───── Supplied records ─────

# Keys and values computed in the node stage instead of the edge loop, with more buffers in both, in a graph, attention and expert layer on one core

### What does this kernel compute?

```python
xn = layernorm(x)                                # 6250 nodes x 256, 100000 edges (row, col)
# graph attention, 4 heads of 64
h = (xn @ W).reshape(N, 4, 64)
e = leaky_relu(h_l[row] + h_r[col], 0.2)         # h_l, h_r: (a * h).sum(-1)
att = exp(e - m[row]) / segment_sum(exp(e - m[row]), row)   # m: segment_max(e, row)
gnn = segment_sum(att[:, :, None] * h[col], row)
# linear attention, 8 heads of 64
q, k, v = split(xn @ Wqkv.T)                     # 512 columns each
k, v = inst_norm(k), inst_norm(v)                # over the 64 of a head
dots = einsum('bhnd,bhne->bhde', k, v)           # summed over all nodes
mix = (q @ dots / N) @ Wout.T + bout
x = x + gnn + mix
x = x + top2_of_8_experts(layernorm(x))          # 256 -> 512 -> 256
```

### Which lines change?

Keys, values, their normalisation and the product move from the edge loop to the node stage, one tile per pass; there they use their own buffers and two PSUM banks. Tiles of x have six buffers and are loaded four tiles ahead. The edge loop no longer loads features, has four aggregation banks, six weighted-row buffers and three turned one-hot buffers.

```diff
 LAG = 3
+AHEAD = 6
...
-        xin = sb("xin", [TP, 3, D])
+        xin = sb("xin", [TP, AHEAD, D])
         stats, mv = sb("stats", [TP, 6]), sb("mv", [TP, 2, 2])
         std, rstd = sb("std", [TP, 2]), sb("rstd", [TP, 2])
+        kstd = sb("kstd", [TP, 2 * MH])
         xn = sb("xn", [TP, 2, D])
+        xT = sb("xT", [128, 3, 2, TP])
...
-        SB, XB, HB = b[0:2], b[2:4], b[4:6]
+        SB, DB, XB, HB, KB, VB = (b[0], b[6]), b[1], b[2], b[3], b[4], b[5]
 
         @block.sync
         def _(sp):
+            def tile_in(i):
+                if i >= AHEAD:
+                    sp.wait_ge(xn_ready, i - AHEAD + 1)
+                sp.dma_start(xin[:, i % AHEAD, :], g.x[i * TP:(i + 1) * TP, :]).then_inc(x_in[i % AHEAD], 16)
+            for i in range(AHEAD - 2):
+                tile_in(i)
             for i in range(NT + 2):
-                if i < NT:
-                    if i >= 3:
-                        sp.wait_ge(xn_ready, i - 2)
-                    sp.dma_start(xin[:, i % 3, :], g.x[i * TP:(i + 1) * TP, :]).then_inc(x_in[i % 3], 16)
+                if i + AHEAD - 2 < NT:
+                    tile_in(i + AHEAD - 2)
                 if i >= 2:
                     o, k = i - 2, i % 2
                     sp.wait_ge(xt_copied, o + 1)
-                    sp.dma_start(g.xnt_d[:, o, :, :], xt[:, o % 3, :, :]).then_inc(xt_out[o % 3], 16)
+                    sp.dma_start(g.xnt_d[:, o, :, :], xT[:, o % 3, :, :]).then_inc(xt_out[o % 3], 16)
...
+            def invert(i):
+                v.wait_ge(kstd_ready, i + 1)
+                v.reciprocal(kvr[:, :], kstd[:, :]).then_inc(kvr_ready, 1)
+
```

─────

Instructions for the task: Only lines with the word "over" are wanted. Find and copy them from the records above.

Reply:
k, v = inst_norm(k), inst_norm(v)                # over the 64 of a head
dots = einsum('bhnd,bhne->bhde', k, v)           # summed over all nodes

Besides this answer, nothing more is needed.